Весь день лил дождь, и Порфирий с Лукой сидели в номере уездной гостиницы. Отец ушёл с самого раннего утра решать насущные дела, а их оставил. Порфирий был рад этому. Настроение было грустное и даже вчерашнее представление померкло под воспоминанием о Гришке-конокраде. Про злосчастное кольцо он совсем забыл. Порфирий чувствовал себя отчасти причастным к тому, что цыган был пойман. Но это не вызывало ни гордости, ни радости. Кого-то, даже если он это и заслужил, могли отправить на каторгу. Мальчик пялился в привезённую из дома книгу, горестно вздыхал и думал.

 А расскажи сказку, Лука!  Попросил он.

Старый кучер был только рад греть бока на сундуке у печки, а не таскаться по непогоде и потому с радостью принялся плести байки.

***

Утром следующего дня Порфирий проснулся от того, что солнце целовали его в нос и глаза. Будто маменька, оно ласково касалось и щекотало кончик носа.

Батюшка, вернувшийся вчера довольно поздно, когда уже стемнело, был свеж, бодр и застегивал сюртук.

 Порфиша, сынок! Просыпайся. Нужно спешить. Сегодня уезжаем после обеда. А потому и нужно ещё успеть в писчебумажный магазин. Иван Фёдорович список написал, что нужно прикупить к твоей учёбе. А мне ещё ко всему нужно визит нанести твоей двоюродной бабке. Матушка для неё передала письмо и гостинцы.

Дверь скрипнула и в номер ввалился Лука.
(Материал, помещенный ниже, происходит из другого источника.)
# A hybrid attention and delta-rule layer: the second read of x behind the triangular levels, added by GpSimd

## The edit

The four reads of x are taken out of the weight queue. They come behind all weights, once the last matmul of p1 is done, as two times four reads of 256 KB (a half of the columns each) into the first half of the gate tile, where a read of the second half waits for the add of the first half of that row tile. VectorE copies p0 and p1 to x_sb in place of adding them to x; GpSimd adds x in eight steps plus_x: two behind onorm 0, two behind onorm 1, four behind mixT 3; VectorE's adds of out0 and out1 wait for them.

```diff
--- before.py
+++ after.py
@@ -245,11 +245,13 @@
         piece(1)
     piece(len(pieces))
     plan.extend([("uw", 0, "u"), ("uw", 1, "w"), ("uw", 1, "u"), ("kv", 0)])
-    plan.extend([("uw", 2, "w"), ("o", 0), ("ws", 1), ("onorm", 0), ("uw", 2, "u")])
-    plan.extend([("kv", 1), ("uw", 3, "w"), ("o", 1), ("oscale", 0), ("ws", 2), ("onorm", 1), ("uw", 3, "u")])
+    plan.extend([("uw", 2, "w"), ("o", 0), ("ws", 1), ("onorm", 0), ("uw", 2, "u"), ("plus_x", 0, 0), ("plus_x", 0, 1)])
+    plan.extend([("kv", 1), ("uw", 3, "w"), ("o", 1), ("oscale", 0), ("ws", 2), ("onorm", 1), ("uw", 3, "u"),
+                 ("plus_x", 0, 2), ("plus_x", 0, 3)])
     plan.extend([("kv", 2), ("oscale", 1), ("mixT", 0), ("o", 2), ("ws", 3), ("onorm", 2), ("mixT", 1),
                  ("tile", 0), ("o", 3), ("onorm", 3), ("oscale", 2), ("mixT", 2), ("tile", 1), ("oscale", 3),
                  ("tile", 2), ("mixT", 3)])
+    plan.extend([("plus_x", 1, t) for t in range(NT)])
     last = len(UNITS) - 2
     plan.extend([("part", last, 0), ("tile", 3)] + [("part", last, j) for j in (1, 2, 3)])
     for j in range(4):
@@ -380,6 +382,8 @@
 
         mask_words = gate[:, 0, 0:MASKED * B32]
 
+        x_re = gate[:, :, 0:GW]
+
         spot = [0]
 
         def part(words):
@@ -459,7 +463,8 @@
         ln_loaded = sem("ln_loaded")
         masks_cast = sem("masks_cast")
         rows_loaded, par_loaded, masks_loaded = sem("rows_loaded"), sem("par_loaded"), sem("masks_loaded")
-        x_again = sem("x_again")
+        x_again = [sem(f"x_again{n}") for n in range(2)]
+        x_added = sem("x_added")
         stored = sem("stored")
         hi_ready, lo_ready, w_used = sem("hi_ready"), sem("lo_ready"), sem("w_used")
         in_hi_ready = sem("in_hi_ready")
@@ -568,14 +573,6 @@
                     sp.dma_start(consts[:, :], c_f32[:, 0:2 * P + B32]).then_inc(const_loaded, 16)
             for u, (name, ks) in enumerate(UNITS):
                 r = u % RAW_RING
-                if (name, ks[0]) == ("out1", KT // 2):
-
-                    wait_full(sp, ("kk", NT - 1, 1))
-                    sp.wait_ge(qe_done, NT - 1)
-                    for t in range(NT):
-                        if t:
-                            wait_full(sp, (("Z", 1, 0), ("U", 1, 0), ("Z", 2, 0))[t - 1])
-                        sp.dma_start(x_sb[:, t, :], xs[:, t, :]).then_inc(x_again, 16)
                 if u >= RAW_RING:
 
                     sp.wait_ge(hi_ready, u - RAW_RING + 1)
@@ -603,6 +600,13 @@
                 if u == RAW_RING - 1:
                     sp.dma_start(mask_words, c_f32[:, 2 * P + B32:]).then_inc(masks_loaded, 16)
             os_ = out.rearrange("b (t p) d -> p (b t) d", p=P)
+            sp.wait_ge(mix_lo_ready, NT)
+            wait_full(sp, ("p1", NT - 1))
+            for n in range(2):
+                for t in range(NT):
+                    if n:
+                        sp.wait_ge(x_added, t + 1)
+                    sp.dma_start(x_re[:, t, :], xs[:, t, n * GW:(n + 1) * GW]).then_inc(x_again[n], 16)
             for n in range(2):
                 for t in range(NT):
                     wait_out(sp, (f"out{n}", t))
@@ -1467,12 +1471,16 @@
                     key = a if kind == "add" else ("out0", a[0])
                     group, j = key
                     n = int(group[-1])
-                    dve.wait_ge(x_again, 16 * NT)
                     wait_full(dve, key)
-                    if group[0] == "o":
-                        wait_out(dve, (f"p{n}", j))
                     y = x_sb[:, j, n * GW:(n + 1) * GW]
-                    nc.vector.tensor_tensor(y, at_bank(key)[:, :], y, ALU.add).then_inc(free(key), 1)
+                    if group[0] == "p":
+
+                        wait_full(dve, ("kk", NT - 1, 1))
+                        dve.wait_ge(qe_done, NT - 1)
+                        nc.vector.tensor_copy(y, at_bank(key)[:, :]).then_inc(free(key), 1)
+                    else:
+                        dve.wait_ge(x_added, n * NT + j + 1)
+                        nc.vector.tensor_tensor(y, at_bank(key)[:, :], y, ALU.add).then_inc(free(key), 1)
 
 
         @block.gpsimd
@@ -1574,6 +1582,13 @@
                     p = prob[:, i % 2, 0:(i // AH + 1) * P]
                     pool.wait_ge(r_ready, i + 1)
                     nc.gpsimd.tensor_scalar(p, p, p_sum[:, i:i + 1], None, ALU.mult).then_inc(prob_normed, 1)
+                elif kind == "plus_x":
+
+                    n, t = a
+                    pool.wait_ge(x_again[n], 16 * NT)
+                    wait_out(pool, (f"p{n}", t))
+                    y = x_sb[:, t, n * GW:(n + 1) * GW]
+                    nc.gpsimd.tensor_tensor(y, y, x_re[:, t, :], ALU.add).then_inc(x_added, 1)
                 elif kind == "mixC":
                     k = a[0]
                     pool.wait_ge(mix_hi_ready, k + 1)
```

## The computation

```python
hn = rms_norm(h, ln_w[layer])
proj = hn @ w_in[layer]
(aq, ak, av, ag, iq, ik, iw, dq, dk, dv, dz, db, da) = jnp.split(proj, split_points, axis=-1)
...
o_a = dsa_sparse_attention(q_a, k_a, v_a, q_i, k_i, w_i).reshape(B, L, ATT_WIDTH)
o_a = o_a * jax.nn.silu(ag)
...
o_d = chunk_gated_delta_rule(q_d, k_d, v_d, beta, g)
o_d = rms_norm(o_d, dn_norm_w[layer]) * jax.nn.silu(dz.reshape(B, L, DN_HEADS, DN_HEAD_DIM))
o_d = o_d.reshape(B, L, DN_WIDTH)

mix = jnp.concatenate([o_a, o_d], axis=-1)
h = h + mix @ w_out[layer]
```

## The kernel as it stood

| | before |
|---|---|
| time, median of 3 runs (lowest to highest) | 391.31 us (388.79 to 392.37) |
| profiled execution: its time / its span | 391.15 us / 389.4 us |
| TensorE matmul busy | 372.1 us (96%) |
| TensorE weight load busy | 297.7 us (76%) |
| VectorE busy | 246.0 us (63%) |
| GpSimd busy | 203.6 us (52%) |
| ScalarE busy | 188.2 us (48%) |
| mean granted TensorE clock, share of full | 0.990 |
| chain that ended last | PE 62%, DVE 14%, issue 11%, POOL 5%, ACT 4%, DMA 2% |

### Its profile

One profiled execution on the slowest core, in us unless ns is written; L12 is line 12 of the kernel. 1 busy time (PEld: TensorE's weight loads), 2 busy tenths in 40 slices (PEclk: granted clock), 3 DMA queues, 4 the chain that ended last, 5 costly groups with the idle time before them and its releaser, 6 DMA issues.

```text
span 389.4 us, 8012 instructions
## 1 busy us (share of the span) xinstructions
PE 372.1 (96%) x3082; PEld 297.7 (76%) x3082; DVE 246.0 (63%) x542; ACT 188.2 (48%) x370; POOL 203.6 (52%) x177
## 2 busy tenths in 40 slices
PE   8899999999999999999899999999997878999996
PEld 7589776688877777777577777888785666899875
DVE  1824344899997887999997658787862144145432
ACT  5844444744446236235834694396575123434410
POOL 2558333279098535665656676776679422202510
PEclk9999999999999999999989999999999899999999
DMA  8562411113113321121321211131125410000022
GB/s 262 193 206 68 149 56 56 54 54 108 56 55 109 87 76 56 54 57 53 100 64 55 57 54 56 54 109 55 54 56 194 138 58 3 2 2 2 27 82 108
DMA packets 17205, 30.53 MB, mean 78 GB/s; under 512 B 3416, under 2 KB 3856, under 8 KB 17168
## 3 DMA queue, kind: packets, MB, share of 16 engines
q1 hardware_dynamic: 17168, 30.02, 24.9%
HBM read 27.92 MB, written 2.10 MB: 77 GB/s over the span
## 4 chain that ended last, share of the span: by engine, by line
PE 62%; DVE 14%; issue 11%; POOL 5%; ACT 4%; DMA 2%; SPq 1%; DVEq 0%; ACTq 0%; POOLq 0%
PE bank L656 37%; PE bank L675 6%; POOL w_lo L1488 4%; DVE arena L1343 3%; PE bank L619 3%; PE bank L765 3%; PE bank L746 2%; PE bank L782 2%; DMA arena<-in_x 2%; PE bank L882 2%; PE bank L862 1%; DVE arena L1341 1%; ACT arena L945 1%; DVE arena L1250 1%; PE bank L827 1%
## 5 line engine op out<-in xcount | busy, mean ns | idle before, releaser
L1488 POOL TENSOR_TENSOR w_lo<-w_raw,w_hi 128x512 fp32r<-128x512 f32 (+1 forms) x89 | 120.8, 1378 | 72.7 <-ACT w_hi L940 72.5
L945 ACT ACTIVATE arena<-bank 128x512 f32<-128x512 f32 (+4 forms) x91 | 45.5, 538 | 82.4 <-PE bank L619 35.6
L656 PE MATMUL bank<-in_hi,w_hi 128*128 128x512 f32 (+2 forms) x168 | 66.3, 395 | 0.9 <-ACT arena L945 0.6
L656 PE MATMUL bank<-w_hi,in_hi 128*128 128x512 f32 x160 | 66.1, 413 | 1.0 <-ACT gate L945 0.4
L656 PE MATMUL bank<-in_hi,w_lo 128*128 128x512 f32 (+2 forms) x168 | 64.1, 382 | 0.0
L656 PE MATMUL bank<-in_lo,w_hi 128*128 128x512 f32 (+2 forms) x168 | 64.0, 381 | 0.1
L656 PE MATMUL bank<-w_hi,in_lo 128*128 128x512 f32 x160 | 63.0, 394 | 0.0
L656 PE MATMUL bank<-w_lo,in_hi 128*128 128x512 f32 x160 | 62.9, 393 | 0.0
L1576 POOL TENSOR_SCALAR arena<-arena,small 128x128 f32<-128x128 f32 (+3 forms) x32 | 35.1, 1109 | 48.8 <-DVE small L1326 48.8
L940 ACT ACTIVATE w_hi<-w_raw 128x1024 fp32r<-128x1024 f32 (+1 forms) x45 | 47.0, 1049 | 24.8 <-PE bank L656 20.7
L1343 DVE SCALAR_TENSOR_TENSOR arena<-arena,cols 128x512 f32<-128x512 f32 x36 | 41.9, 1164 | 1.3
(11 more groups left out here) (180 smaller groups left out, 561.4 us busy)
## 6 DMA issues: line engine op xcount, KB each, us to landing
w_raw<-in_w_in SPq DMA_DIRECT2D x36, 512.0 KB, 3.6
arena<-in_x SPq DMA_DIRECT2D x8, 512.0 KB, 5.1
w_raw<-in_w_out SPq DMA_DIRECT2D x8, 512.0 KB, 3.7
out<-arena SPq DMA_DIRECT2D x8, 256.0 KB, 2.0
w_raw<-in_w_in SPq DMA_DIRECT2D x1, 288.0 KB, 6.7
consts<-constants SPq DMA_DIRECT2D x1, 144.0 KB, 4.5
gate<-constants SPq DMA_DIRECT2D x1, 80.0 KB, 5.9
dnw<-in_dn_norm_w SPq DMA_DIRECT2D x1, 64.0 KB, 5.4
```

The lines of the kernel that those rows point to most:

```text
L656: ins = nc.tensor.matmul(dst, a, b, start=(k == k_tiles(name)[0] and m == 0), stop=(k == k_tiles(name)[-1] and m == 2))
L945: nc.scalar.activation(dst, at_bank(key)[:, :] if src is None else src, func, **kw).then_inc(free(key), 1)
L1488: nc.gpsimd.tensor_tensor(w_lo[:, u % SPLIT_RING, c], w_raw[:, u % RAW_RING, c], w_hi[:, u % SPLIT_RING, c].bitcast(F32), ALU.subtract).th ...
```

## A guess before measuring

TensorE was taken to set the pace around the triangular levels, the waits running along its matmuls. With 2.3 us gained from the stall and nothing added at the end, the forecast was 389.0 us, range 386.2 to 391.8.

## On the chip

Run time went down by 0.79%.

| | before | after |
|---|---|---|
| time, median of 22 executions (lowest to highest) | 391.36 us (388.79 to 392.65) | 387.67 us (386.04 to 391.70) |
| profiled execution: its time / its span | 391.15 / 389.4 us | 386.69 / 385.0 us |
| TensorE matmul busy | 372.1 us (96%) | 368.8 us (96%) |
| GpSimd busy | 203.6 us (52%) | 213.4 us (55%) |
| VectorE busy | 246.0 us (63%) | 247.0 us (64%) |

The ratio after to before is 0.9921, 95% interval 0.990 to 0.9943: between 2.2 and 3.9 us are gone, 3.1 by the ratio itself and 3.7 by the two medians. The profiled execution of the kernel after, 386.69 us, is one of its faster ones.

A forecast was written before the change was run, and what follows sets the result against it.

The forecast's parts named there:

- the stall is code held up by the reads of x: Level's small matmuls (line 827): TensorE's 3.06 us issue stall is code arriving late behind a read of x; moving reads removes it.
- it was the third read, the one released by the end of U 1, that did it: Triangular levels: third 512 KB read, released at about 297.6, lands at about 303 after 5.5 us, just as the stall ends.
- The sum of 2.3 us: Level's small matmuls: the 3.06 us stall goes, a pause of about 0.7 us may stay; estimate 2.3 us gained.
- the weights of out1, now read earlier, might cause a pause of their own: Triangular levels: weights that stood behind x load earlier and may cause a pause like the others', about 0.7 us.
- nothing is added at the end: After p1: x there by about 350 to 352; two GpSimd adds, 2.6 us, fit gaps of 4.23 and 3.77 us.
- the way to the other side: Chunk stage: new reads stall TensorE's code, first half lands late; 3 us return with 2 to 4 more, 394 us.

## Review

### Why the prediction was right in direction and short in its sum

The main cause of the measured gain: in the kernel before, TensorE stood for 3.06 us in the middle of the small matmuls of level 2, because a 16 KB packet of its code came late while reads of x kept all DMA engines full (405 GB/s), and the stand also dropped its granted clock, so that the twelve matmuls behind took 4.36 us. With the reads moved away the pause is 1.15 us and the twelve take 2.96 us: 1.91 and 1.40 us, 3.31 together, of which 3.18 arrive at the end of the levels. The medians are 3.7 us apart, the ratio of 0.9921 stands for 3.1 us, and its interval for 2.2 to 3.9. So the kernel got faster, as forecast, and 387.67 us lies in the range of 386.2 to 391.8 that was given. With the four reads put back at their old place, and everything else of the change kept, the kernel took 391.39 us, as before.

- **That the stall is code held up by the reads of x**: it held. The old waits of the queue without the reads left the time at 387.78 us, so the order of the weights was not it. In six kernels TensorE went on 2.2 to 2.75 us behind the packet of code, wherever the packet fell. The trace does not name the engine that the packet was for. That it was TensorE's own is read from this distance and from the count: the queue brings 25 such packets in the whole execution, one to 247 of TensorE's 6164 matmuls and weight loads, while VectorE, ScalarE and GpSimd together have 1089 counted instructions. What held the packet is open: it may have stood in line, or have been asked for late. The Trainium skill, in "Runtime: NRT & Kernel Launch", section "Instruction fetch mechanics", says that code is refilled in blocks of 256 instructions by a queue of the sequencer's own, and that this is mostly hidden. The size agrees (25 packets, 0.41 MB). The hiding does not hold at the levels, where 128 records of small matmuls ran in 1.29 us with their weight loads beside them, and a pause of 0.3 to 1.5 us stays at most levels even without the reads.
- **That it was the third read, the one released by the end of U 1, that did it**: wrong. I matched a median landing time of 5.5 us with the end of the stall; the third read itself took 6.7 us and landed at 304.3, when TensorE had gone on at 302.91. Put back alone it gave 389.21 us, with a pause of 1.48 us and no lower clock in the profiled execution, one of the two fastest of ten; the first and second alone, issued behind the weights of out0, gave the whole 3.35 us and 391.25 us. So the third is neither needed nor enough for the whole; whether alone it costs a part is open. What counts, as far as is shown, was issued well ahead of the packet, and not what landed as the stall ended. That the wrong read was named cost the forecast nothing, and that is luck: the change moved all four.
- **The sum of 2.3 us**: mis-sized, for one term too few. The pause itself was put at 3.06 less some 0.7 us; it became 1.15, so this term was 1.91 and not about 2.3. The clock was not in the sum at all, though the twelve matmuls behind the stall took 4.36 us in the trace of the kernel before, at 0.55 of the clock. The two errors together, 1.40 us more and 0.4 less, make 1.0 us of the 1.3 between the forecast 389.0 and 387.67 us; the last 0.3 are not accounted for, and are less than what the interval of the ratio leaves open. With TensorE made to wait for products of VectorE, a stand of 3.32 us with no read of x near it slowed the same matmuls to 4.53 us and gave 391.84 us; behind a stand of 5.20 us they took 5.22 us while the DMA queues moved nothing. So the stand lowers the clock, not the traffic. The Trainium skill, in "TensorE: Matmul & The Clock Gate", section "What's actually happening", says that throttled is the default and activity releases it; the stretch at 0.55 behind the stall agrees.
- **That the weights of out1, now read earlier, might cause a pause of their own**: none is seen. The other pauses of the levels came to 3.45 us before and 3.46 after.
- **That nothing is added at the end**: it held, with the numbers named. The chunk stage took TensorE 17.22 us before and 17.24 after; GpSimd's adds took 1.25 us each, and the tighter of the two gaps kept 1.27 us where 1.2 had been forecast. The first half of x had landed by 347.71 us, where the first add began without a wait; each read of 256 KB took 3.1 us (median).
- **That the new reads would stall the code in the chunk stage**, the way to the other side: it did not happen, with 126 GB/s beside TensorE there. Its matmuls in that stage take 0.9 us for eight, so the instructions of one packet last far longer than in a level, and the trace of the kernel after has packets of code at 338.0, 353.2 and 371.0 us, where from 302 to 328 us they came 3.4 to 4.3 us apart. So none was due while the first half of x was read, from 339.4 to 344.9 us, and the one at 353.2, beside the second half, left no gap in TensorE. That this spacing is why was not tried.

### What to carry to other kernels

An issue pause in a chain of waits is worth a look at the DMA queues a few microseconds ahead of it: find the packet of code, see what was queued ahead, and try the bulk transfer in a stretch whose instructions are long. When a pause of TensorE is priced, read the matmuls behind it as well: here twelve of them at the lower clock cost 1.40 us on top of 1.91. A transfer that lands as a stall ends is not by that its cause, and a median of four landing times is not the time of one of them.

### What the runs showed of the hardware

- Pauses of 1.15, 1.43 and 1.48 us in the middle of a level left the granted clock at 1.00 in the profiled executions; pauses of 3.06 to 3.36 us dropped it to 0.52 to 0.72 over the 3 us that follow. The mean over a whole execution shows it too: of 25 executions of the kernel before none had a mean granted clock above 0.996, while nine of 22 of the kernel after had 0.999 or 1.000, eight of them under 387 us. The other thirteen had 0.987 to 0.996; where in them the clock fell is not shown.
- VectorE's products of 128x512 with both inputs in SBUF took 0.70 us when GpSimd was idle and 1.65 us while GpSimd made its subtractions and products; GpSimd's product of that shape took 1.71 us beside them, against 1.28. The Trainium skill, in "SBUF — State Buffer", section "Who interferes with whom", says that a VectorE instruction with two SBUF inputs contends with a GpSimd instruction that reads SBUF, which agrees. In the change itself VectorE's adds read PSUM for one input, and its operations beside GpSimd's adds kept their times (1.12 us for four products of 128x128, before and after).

В одной руке он нёс штиблеты Георгия Львовича, а во второй держал какой-то свиток.

 Вот, батюшка, Георгий Львович, штиблеты начистил на углу у площади. Хорошо чистят, заразы. Гуталин у них знатный! Нашему и в подметки не годится,  делился впечатлениями Лука. Замер, оценил свою же шутку, и улыбнулся в усы.  Инштрумеет особый имеют. Заодно у мальчишки газет прихватил. Свежие!

 Благодарю, Лука, свежая пресса очень кстати.  Разлился благодушной улыбкой отец.  Вот, по чему я страдаю в нашем глухом имении, так это по свежим газетам.